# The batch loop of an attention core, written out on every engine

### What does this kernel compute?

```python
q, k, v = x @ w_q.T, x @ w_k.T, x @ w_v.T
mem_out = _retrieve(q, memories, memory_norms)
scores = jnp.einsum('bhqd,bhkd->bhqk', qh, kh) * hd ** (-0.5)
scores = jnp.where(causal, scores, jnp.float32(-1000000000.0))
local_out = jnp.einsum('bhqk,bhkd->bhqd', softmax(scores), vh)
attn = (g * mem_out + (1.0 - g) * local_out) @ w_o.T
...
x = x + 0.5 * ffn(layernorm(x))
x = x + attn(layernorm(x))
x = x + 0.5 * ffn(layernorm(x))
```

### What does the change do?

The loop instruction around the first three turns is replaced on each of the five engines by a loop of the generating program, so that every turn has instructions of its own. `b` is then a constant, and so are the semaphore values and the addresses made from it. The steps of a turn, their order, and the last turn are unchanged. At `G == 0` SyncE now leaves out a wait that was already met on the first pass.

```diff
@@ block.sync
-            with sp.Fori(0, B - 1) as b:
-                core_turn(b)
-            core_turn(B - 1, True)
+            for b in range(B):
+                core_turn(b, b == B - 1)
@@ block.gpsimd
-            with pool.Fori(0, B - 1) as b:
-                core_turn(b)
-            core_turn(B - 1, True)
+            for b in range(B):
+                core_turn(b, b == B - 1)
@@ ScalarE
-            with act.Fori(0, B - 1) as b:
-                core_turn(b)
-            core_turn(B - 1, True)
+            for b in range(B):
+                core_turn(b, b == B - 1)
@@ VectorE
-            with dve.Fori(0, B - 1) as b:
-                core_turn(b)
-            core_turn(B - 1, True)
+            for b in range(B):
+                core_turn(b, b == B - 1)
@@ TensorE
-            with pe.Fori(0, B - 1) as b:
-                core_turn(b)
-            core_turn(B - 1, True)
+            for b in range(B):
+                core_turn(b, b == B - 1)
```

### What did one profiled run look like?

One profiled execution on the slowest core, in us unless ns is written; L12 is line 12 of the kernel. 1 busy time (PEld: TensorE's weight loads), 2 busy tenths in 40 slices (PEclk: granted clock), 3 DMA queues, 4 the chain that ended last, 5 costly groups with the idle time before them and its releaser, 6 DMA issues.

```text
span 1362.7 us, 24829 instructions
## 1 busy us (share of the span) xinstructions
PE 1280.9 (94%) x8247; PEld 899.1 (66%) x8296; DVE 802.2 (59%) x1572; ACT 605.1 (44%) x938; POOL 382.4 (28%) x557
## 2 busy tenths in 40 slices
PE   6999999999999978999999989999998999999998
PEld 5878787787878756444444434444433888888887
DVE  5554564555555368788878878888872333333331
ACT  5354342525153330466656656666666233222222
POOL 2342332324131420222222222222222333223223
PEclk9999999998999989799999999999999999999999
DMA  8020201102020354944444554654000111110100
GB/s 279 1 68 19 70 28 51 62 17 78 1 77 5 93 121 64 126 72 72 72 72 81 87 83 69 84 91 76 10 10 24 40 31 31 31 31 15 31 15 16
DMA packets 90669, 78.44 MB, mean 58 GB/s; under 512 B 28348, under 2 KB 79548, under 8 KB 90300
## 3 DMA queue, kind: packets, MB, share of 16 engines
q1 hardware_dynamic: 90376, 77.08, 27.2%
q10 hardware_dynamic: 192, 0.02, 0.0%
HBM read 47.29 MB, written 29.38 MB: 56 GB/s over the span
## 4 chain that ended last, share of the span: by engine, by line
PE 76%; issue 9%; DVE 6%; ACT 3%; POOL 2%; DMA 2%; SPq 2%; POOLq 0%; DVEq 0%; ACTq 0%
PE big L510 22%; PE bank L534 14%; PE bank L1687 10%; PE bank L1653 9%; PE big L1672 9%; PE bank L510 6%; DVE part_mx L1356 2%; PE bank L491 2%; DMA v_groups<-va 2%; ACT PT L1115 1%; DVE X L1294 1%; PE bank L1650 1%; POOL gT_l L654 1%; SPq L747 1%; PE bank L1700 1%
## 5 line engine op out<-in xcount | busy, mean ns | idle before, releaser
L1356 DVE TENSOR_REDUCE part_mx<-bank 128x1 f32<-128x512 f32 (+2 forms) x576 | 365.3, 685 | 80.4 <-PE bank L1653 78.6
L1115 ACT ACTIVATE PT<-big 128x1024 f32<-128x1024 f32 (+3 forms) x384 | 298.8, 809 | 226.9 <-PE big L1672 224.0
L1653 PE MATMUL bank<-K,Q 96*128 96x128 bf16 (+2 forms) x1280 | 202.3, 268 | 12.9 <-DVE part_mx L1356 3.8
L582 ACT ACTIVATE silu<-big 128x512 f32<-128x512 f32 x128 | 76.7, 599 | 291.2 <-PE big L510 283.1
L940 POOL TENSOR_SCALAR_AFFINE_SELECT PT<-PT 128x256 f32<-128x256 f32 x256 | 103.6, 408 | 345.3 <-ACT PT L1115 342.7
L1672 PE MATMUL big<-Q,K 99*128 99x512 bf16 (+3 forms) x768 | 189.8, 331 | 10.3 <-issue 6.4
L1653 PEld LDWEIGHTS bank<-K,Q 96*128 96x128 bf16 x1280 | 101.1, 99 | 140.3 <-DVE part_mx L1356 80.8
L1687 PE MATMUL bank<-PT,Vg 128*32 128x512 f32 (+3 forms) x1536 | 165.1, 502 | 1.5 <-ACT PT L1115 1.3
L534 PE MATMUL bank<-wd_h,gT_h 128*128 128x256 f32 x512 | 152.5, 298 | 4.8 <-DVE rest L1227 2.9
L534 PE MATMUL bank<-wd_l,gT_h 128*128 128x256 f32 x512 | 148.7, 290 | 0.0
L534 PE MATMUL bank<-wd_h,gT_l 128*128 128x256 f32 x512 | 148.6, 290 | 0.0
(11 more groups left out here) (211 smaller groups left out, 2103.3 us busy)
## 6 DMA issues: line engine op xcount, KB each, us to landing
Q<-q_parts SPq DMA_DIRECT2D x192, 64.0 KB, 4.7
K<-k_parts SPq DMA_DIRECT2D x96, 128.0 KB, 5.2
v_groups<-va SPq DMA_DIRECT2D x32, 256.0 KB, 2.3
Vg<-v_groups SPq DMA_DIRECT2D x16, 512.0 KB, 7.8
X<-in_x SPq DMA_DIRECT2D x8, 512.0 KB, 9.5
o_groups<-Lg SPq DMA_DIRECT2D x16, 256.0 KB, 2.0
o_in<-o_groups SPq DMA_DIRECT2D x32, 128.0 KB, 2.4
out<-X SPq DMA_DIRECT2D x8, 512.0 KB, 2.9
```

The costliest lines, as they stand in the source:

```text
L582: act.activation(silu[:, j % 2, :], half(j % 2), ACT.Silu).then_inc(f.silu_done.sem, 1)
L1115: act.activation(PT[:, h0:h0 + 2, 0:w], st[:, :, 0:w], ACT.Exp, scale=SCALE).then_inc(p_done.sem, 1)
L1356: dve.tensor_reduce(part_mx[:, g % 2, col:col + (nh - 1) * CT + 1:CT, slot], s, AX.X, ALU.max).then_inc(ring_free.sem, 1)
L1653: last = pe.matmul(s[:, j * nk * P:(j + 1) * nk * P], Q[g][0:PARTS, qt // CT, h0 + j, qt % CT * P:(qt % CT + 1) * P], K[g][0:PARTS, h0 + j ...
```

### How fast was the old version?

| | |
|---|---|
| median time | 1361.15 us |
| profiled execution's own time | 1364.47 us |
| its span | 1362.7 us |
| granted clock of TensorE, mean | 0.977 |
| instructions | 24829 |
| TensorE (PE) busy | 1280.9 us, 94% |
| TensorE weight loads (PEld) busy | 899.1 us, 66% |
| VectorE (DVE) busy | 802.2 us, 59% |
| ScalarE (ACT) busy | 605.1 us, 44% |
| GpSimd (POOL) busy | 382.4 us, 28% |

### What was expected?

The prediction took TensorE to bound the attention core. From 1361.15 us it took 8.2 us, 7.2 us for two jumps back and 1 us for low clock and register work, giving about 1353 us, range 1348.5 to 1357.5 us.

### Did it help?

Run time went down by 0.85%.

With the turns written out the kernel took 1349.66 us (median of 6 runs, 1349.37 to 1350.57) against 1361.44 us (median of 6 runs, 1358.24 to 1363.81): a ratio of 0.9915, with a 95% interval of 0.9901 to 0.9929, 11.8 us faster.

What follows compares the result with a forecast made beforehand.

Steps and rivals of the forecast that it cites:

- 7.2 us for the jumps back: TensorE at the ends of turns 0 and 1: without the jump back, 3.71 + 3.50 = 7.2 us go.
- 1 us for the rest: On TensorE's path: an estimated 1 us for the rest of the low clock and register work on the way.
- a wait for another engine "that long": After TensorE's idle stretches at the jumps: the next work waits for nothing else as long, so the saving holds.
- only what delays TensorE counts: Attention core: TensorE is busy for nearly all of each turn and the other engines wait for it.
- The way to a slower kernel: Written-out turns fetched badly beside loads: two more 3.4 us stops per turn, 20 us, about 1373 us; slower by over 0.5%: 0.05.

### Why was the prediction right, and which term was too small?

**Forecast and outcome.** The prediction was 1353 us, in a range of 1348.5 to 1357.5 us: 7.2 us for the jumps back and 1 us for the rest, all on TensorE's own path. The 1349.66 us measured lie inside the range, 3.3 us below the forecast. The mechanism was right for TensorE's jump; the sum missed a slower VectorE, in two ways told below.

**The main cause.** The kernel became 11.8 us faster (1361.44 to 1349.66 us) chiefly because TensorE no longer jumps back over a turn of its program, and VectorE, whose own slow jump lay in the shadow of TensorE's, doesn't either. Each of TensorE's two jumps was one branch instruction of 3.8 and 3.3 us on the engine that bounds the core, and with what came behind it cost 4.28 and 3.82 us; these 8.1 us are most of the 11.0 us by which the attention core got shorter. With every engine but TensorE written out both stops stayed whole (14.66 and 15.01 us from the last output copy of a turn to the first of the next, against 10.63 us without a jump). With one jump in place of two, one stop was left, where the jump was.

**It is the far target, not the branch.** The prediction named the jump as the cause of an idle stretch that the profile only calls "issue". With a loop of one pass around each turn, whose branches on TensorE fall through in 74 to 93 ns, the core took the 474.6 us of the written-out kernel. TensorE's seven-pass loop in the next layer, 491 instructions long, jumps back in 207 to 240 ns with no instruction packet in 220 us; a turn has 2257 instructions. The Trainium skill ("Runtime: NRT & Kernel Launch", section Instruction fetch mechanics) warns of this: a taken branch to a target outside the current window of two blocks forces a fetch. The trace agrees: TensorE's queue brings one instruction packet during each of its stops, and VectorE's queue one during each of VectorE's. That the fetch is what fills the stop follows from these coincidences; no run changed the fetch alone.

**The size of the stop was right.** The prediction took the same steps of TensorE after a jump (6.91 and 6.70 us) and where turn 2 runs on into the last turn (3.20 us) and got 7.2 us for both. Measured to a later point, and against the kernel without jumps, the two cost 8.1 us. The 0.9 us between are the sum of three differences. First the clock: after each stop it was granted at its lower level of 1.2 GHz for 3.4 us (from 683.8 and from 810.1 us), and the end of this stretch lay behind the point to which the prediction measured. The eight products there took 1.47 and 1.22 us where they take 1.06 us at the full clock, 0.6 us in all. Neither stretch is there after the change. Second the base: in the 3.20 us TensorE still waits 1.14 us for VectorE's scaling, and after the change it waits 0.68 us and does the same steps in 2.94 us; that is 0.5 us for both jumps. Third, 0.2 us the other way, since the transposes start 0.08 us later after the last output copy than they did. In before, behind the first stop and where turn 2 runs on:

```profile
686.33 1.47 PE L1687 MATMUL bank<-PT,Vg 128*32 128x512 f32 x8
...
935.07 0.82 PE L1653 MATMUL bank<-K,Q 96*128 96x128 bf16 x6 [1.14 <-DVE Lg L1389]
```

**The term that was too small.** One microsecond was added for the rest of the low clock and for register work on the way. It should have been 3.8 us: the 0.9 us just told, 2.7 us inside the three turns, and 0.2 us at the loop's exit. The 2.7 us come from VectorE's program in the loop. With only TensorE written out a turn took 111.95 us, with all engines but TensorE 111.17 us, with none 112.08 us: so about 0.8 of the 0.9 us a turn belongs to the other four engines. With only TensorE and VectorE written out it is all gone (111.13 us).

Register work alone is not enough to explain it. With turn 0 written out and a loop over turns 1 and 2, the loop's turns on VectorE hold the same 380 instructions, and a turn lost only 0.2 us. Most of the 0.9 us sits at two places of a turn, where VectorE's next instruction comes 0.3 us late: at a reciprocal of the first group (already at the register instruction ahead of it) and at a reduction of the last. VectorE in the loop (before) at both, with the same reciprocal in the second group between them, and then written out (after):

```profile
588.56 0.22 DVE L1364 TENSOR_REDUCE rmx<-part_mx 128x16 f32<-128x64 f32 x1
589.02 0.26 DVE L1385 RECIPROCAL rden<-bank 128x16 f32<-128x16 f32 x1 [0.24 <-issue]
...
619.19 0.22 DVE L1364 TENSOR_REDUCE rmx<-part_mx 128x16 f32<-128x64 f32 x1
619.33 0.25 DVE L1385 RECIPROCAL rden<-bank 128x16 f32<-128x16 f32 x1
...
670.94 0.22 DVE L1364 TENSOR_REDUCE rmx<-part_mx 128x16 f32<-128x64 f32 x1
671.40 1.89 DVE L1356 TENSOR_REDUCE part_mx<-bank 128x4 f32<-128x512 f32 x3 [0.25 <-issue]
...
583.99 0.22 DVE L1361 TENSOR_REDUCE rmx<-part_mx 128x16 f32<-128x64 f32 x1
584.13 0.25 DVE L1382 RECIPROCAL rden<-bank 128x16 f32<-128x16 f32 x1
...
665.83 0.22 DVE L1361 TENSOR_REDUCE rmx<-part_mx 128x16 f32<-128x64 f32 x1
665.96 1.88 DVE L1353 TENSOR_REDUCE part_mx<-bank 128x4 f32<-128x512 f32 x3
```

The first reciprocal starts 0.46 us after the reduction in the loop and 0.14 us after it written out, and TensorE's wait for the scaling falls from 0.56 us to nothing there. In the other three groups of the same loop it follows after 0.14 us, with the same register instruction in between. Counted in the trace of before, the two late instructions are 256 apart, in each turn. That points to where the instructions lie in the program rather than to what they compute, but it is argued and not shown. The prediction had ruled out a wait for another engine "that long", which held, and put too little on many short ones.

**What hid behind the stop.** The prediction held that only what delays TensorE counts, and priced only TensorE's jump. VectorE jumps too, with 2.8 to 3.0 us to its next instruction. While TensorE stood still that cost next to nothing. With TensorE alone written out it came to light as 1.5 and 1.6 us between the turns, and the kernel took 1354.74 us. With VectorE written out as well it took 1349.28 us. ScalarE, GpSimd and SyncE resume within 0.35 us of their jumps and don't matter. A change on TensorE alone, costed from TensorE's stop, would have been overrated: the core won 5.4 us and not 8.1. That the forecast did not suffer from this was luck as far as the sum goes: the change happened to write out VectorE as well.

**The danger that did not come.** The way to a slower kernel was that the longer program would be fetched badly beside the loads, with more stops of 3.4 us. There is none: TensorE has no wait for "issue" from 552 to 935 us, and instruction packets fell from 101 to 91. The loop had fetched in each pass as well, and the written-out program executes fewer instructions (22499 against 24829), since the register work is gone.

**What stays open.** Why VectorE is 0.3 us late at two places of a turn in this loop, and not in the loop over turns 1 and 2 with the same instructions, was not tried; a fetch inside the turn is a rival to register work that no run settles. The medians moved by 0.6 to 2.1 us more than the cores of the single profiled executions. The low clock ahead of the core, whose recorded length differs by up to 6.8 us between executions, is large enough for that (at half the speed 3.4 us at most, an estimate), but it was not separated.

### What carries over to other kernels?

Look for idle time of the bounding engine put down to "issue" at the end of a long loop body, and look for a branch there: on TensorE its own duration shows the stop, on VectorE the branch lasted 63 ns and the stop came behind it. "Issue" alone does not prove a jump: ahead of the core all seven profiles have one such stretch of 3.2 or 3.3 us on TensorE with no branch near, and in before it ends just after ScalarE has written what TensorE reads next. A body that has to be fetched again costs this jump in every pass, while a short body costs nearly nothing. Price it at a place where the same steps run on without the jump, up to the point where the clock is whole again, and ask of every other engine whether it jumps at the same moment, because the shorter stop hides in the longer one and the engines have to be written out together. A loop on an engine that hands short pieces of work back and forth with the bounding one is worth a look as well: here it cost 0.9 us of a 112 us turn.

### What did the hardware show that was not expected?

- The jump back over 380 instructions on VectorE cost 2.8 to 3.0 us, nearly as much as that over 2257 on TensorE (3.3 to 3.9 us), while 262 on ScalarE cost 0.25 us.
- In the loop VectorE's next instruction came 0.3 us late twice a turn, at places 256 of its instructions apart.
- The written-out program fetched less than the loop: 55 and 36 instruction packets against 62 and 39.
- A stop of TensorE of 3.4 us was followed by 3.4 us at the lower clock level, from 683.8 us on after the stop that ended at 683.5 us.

◇ ◇ ◇ ◇ ◇ ◇ ◇

Work task >> Taking the material above, extract exactly and only the lines from the line with "382.4 us, 28% |" to the line with "### Why was", inclusive of both.

Worked solution >>
| GpSimd (POOL) busy | 382.4 us, 28% |

### What was expected?

The prediction took TensorE to bound the attention core. From 1361.15 us it took 8.2 us, 7.2 us for two jumps back and 1 us for low clock and register work, giving about 1353 us, range 1348.5 to 1357.5 us.

### Did it help?

Run time went down by 0.85%.

With the turns written out the kernel took 1349.66 us (median of 6 runs, 1349.37 to 1350.57) against 1361.44 us (median of 6 runs, 1358.24 to 1363.81): a ratio of 0.9915, with a 95% interval of 0.9901 to 0.9929, 11.8 us faster.

What follows compares the result with a forecast made beforehand.

Steps and rivals of the forecast that it cites:

- 7.2 us for the jumps back: TensorE at the ends of turns 0 and 1: without the jump back, 3.71 + 3.50 = 7.2 us go.
- 1 us for the rest: On TensorE's path: an estimated 1 us for the rest of the low clock and register work on the way.
- a wait for another engine "that long": After TensorE's idle stretches at the jumps: the next work waits for nothing else as long, so the saving holds.
- only what delays TensorE counts: Attention core: TensorE is busy for nearly all of each turn and the other engines wait for it.
- The way to a slower kernel: Written-out turns fetched badly beside loads: two more 3.4 us stops per turn, 20 us, about 1373 us; slower by over 0.5%: 0.05.

### Why was the prediction right, and which term was too small?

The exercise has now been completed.